On which side of the line, however faint and faltering at times, dividing judgments that were deemed "final" from those found not to be so, does the judgment before us fall? The order of the Oklahoma Corporation Commission, as affirmed below, terminates some but not all issues in this proceeding. Republic is required to take ratably from Peerless, but it may do so in any one of three ways. If, as is most probable, Republic would choose not to close down its own wells, under the Commission's order it must allow Peerless to connect its well to Republic's pipeline. But there has been left open for later determination, in event of failure to reach agreement, the terms upon which Republic must take the gas, the rates which it must pay on purchase, or may charge if it sells as agent of Peerless. Does either its alternative character, or the fact that it leaves matters still open for determination, so qualify the order as to make it short of "final" for present review?
We turn first to the latter point.

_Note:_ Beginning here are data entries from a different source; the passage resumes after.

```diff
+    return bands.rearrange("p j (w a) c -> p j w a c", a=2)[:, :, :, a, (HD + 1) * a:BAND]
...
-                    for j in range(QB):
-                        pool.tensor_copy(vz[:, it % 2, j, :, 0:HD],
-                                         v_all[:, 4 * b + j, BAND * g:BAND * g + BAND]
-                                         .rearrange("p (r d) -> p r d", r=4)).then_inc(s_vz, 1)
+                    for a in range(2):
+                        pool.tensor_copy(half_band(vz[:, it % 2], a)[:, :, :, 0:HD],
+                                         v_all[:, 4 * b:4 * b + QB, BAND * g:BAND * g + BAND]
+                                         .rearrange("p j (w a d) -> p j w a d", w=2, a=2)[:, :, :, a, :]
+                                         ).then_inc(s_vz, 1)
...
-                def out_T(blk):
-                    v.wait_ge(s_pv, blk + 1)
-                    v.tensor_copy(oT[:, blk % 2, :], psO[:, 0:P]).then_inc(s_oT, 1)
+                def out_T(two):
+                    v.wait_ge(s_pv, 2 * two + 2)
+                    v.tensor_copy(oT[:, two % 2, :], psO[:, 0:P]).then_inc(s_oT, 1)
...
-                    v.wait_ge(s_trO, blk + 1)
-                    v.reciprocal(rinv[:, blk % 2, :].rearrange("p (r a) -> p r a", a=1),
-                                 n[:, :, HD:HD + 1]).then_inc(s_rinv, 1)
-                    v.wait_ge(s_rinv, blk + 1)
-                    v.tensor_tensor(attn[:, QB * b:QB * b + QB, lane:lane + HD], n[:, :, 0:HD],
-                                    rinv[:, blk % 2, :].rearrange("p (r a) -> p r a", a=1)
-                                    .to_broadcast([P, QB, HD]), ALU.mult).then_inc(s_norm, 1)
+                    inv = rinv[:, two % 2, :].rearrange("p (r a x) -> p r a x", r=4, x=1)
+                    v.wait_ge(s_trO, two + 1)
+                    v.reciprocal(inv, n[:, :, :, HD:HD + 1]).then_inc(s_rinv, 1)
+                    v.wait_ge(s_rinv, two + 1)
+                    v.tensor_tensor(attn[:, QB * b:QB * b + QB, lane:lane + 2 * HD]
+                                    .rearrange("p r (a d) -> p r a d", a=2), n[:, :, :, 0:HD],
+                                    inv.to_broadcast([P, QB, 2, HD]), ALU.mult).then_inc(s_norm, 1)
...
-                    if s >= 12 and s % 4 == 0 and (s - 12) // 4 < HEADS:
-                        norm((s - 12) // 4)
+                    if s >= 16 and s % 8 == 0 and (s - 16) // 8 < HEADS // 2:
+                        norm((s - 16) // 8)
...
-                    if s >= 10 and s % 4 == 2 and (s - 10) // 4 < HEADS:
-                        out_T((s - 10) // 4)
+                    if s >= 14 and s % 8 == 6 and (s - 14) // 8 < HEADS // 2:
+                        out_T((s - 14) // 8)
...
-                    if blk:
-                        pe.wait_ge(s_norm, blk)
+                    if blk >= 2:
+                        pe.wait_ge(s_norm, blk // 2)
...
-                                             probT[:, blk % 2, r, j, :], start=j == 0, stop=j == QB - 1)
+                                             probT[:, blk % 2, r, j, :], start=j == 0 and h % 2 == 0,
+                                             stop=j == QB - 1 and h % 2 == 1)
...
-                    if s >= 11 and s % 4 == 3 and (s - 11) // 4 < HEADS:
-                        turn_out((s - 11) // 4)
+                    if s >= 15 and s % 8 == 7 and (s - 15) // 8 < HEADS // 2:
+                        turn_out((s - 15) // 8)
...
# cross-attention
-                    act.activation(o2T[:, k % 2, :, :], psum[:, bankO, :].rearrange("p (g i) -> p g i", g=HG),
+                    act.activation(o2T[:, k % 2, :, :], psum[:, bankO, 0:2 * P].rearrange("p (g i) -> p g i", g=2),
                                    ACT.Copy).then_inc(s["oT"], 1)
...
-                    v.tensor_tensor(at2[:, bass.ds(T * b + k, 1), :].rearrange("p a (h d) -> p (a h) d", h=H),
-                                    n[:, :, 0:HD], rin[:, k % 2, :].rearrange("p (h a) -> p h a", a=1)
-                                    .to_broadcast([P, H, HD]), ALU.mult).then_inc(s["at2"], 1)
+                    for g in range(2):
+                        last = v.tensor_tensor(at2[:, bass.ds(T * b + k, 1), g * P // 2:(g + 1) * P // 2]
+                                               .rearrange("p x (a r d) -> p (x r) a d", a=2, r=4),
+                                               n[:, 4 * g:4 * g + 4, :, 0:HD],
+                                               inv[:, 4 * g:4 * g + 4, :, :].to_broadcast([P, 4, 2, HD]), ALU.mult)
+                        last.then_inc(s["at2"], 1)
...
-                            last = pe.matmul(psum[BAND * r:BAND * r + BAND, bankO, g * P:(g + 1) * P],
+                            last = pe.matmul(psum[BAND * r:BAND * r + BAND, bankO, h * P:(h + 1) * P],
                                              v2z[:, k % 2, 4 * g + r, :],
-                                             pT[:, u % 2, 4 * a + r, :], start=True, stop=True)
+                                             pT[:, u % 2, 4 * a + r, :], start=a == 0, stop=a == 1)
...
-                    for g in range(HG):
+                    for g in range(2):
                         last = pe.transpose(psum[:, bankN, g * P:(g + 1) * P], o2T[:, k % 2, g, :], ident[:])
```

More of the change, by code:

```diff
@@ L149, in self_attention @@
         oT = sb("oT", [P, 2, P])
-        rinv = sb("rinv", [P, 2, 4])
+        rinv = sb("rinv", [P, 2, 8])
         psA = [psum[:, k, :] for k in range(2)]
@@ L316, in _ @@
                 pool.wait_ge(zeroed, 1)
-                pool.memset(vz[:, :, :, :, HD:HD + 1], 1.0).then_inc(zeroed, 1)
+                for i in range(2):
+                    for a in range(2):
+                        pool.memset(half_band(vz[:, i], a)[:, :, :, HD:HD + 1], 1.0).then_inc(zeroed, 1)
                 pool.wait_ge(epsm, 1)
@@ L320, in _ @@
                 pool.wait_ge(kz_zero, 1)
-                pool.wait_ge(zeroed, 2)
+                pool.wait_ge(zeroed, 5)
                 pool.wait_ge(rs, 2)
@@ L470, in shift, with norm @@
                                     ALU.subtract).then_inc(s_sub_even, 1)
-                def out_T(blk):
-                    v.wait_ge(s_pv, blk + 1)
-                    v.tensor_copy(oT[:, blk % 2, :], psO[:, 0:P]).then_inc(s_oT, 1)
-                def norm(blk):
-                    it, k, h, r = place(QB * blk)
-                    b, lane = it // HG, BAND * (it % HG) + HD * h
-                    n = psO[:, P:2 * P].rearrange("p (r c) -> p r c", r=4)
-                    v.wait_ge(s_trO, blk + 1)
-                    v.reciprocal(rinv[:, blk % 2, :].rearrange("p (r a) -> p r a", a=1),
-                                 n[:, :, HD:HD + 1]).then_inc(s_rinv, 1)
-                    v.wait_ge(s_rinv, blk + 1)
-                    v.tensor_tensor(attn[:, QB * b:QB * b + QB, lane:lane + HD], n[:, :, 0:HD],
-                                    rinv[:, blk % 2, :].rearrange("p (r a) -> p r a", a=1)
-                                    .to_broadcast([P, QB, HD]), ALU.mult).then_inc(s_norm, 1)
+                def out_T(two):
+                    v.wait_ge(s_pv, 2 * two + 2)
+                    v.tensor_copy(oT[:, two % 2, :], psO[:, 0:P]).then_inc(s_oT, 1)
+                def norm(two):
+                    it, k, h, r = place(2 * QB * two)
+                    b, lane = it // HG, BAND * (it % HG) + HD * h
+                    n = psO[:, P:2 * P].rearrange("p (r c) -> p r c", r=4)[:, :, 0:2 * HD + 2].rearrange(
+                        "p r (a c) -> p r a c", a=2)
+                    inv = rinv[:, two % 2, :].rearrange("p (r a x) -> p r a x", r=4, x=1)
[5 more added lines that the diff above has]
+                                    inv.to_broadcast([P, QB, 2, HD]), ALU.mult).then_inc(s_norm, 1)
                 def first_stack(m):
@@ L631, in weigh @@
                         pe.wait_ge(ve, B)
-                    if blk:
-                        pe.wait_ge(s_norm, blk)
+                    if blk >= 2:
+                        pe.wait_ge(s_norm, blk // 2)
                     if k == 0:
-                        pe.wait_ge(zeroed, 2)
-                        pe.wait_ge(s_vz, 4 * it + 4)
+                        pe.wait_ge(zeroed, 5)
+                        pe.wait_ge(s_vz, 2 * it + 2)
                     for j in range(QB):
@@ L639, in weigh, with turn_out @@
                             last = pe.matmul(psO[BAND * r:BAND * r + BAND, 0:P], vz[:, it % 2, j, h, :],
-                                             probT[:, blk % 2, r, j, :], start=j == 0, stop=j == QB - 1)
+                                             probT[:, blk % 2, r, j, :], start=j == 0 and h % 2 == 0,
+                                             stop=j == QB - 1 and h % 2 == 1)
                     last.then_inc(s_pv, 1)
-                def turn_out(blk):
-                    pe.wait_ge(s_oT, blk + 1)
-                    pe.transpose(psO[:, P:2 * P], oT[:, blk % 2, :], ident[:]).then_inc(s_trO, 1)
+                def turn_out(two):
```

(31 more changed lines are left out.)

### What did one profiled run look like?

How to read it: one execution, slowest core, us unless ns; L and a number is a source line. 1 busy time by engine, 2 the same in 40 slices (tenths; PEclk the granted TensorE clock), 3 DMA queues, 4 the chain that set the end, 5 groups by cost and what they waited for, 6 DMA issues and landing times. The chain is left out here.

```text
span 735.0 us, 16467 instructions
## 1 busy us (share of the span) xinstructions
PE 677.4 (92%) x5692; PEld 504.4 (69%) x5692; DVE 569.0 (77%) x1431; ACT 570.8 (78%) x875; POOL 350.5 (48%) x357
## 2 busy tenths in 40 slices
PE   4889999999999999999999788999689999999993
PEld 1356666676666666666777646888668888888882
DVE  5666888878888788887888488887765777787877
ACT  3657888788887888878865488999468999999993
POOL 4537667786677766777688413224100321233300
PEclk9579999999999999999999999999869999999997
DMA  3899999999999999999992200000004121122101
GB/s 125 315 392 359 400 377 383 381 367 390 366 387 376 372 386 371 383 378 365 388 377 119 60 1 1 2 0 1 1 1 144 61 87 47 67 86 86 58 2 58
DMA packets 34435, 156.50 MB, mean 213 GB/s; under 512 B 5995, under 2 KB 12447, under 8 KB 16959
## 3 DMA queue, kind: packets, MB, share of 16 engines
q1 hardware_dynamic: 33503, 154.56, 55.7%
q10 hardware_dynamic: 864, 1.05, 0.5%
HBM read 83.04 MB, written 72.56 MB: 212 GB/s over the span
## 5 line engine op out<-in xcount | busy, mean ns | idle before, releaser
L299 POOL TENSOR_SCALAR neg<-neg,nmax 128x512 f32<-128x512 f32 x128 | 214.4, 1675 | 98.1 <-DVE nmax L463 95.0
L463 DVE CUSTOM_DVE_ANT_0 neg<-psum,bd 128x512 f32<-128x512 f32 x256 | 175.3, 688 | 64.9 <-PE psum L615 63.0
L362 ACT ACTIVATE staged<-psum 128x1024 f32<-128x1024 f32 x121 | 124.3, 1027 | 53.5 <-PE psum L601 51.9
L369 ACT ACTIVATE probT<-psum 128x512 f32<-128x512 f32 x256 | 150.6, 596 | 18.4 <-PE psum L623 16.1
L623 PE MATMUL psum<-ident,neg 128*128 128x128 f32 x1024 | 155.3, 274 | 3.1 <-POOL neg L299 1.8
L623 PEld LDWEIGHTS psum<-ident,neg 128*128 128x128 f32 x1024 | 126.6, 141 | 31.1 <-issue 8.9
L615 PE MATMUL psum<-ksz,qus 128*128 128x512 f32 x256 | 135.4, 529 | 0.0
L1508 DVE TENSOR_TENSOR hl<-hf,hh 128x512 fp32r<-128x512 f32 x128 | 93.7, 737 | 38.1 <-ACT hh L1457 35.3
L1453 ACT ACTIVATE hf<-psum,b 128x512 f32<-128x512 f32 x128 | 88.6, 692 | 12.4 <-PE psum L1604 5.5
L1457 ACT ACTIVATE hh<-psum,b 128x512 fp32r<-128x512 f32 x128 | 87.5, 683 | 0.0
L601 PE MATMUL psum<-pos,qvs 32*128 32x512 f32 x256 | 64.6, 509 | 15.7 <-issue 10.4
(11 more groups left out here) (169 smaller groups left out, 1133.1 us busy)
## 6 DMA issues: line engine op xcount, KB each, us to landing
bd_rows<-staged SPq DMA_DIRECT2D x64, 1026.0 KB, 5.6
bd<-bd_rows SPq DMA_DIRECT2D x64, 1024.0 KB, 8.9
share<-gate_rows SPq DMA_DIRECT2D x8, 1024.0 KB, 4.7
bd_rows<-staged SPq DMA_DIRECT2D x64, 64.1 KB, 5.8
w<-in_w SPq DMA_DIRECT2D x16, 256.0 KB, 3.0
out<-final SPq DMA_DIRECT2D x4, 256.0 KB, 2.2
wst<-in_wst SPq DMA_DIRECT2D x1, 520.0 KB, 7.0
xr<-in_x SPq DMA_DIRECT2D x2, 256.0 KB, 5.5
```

Certainly what remains to be done cannot be characterized as merely "ministerial." Whether or not the amount of gas to be taken by Republic from Peerless can be ascertained through application of a formula, the determination of the
2 In the Catlin case our decision was based on the general rule that condemnation orders prior to determination of just compensation are not appealable. The wartime statutes there involved were urged by the claimants as a reason for not applying the general rule. We rejected this contention.